By Sarah Fister Gale
Nov. 13, 2017
Earlier this summer, Microsoft announced plans to lay off workers as part of a restructuring to focus on cloud services. A month later Nike made a second round of layoffs, which included hundreds of IT staff, with warnings of more cuts to come.
Big layoffs remain a painful part corporate culture despite being eight years past the Great Recession. It’s also a world where success is based on quarterly results and rapidly shifting markets can make products and people obsolete.
Layoffs may be inevitable, but how companies handle them can make or break their ability to rebuild, said Kevin Martin, chief research officer for the Institute for Corporate Productivity, or I4CP, a human capital research firm.
“Any time you introduce fear, uncertainty or doubt into an organization it kills performance,” Martin said.
Unless companies take measures to actively support those who remain, the losses can be devastating to more than just the people let go.
Managing morale in the wake of a layoff begins with good communication, said Larry Sternberg, president of Talent Plus, an HR consulting firm in Lincoln, Nebraska and co-author of “Managing to Make a Difference.” “Secrecy is one of the biggest mistakes companies make.”
Sternberg recalls being invited to give an inspirational speech to a group of employees at a high-end Miami resort several years ago. When he arrived, the leadership team told him that many of the group was about to be laid off, but no one knew.

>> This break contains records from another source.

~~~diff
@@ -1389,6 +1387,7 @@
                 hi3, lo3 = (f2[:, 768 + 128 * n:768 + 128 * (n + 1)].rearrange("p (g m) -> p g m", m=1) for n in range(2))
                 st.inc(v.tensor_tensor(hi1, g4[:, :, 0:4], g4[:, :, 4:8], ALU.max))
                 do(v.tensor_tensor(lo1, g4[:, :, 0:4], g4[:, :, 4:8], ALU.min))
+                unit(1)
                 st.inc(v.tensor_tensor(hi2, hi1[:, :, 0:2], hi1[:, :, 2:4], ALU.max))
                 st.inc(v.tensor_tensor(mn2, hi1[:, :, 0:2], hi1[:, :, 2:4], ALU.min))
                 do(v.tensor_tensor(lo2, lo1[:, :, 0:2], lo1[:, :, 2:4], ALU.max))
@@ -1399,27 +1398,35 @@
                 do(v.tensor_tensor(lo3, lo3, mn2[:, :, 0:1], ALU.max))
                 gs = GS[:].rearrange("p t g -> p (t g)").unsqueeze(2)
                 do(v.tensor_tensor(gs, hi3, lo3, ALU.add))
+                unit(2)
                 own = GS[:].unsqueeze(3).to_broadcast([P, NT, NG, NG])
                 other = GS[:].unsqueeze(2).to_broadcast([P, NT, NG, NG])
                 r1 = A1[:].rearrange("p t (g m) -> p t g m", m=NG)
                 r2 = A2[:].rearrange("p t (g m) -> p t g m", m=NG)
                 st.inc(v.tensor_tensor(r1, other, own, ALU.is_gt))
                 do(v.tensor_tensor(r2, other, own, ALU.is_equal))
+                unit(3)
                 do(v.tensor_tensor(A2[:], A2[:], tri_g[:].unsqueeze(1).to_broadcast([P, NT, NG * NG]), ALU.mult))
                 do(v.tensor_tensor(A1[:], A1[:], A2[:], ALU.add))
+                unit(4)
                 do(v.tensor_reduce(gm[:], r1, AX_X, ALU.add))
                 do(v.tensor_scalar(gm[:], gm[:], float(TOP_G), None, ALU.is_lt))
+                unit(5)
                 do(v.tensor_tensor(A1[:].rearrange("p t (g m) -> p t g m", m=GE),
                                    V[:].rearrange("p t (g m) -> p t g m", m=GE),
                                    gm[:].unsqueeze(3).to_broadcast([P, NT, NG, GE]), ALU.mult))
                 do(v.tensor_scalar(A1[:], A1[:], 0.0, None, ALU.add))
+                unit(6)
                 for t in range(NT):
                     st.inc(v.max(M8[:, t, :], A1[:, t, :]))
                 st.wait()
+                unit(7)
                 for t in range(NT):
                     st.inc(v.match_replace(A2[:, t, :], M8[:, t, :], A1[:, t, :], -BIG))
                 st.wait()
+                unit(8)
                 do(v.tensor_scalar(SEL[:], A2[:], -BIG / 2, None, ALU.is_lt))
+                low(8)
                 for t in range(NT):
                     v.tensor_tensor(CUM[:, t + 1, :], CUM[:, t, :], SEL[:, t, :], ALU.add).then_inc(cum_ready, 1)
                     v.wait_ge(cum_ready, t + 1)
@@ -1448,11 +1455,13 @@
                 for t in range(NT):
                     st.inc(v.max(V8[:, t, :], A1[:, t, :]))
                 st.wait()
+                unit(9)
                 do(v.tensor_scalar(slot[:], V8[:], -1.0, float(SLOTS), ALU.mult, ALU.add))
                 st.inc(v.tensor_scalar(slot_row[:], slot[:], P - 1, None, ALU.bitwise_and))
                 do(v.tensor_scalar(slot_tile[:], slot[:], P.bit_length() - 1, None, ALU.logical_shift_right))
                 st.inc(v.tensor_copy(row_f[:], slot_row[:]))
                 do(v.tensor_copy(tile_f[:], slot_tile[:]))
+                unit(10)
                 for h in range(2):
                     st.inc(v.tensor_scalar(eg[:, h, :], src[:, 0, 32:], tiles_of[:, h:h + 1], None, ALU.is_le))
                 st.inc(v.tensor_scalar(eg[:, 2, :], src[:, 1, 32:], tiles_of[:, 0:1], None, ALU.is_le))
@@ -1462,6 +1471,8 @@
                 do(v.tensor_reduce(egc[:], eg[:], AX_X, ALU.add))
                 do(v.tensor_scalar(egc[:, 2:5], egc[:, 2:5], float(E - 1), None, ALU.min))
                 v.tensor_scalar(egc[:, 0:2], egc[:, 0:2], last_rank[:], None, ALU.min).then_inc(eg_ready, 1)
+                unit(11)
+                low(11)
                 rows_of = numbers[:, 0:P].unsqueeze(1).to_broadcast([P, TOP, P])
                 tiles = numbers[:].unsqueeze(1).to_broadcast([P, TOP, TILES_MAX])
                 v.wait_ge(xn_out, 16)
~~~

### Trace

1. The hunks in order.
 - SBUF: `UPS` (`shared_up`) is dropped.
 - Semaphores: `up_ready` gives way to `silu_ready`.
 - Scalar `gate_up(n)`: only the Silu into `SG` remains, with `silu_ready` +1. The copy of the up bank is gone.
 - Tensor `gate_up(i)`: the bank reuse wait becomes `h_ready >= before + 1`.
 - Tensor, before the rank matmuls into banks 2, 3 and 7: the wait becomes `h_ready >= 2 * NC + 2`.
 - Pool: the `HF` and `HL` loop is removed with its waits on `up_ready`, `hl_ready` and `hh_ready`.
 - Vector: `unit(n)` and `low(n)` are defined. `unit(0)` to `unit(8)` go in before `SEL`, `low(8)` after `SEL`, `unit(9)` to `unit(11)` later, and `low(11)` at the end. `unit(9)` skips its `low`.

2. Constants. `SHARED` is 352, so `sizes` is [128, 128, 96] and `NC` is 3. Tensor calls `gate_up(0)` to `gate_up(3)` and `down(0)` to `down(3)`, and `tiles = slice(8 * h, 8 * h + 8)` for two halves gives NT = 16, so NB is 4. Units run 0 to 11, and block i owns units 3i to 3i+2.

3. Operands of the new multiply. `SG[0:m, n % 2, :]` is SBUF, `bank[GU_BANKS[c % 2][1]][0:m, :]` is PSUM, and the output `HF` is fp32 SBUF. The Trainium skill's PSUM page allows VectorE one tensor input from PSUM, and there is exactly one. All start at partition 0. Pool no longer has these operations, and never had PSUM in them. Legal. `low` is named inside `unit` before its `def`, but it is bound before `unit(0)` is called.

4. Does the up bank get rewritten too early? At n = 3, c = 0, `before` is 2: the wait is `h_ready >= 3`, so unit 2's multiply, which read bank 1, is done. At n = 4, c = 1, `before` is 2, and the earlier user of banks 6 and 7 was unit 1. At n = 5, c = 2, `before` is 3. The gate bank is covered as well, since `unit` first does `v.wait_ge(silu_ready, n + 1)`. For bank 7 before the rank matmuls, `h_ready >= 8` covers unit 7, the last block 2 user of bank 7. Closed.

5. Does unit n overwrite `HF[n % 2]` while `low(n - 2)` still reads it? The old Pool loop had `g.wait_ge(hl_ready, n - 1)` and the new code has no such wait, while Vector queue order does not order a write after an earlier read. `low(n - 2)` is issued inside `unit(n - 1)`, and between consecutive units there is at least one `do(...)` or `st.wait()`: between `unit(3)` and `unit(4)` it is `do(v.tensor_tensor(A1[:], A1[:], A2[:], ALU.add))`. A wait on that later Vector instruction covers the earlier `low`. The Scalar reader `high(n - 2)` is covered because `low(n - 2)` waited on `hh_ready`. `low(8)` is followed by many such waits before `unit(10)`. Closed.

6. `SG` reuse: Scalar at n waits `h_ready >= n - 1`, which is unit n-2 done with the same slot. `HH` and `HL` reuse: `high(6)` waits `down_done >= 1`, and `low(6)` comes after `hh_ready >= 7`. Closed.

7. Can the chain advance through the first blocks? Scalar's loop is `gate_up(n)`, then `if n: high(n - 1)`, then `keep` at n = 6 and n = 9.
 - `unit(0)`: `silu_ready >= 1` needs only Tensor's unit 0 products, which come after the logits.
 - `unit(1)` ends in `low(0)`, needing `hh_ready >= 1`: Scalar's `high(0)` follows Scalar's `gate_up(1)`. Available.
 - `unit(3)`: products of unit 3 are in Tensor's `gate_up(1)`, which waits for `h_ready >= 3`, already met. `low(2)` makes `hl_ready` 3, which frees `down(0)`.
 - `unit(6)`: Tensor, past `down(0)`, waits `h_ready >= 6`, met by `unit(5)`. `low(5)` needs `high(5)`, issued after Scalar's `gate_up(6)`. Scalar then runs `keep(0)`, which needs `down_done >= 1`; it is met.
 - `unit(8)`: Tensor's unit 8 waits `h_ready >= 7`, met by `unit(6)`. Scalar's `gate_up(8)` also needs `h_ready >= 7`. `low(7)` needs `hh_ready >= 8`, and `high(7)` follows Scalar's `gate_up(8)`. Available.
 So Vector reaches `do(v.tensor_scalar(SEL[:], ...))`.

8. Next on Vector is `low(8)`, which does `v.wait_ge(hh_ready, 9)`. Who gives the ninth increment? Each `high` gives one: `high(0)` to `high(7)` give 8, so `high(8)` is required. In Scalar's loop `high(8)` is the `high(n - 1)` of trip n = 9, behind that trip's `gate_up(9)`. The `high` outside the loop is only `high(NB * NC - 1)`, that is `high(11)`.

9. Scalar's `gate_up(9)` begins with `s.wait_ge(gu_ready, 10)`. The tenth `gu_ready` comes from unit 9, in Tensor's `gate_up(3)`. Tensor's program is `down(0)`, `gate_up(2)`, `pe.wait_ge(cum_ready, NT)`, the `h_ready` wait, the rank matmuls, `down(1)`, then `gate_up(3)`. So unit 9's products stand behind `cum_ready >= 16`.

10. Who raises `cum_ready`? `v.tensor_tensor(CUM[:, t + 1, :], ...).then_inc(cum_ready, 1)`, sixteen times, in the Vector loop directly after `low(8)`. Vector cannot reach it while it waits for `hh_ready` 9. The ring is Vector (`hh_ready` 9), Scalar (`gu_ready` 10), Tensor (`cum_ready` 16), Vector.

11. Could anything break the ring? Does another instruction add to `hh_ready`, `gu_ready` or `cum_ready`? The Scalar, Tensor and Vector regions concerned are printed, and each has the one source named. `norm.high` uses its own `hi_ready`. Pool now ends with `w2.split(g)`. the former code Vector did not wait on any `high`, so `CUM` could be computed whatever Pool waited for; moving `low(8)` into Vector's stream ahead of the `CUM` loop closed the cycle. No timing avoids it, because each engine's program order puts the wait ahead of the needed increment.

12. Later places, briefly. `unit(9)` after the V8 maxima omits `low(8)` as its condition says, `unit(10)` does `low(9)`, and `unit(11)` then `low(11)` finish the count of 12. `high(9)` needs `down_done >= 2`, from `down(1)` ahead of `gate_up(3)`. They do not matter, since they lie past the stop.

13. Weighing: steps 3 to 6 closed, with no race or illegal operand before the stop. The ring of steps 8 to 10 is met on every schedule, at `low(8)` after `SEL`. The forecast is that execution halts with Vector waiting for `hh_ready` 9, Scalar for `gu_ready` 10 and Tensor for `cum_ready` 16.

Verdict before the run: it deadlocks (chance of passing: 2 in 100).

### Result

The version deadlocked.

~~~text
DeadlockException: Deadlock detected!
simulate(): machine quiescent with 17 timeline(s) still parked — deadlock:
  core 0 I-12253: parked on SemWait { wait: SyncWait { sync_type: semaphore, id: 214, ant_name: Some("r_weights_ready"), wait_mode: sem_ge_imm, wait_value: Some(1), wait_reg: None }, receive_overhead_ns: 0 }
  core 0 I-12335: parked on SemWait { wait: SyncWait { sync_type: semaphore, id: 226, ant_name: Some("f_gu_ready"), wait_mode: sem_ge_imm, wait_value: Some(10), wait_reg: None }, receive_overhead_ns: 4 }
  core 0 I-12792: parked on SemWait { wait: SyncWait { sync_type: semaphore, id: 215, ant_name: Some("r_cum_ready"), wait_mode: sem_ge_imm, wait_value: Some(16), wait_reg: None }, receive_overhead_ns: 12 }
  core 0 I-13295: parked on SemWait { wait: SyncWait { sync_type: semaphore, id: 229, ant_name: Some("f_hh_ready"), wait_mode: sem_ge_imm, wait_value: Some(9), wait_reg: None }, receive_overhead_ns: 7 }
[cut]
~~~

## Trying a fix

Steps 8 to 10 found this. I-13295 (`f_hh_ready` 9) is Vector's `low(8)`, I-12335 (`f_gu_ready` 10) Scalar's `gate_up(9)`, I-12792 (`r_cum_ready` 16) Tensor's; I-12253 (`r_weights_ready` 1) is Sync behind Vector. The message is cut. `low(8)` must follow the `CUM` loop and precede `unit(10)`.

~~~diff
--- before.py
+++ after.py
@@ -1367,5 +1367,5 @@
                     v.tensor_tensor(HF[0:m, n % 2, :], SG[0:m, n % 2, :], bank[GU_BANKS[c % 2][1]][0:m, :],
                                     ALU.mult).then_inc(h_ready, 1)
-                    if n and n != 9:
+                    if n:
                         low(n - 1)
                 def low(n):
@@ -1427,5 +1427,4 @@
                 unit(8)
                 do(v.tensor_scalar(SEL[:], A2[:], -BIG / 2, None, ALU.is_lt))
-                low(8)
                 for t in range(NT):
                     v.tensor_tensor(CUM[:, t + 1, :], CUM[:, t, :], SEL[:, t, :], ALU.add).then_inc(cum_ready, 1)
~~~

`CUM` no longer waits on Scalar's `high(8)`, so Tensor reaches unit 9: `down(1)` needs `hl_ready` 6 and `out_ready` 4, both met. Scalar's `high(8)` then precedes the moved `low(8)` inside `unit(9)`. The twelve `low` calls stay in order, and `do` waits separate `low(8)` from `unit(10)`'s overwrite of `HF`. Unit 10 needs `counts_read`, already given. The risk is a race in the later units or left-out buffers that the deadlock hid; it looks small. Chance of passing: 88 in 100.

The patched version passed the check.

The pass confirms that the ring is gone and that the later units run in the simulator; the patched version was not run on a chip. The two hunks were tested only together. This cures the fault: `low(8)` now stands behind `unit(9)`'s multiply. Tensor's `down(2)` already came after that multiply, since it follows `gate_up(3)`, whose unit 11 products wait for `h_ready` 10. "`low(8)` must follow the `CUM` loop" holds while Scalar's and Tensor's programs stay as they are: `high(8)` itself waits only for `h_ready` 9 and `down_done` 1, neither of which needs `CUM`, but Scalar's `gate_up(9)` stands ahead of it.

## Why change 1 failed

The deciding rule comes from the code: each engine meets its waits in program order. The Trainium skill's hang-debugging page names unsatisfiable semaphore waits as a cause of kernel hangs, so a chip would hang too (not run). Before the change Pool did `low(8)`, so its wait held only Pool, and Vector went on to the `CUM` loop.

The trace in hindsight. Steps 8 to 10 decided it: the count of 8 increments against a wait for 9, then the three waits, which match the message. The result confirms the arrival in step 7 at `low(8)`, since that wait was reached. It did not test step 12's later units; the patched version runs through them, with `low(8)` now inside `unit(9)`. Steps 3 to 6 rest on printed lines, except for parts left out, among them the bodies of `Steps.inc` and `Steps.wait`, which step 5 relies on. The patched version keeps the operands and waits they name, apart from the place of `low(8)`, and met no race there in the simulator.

“They were afraid they would start looking for new jobs before the end of the season,” Sternberg said.
Disagreeing with their approach, he kicked off his speech by announcing the layoff, then spent the next hour talking about what the company and its remaining employees could do to make sure that it never happened again.
It may seem like a smart move to keep layoff plans secret, but not being honest leads to morale-killing gossip, suspicion and fear. For companies hoping to rebuild with the talent they have left that’s a big problem. Instead, Martin encourages companies to be upfront about who is being laid off and why, then to provide them with support to find new jobs.
“It’s important to help people leave with dignity,” he said. “That speaks volumes to those who remain.”
Make Them Want to Stay
Once a layoff is done, executives need to find ways to empower and engage employees while shoring up the business.
Talent development is a good way to address both of these needs, Martin said. He points to Ally Financial, which was forced to lay off 7,000 of its 30,000 employees during the economic crisis. To engage its remaining staff, the company offered high performers a fast track to leadership roles and stretch assignments where they could develop new skills. “Ally gave them opportunities and responsibilities they couldn’t get anywhere else so early in their careers,” he said.
Giving employees authority to make decisions can also help, Sternberg said. He recalls working with hotelier Ritz-Carlton on how to reduce staff while maintaining excellent customer services. His solution: When departments lose an employee due to attrition, let them choose whether the fill that role or distribute the work — and half of that employee’s salary — among the remaining team.
“Several teams took the deal, and customer service never suffered,” he said. The deal motivated them to find their own ways to be more efficient.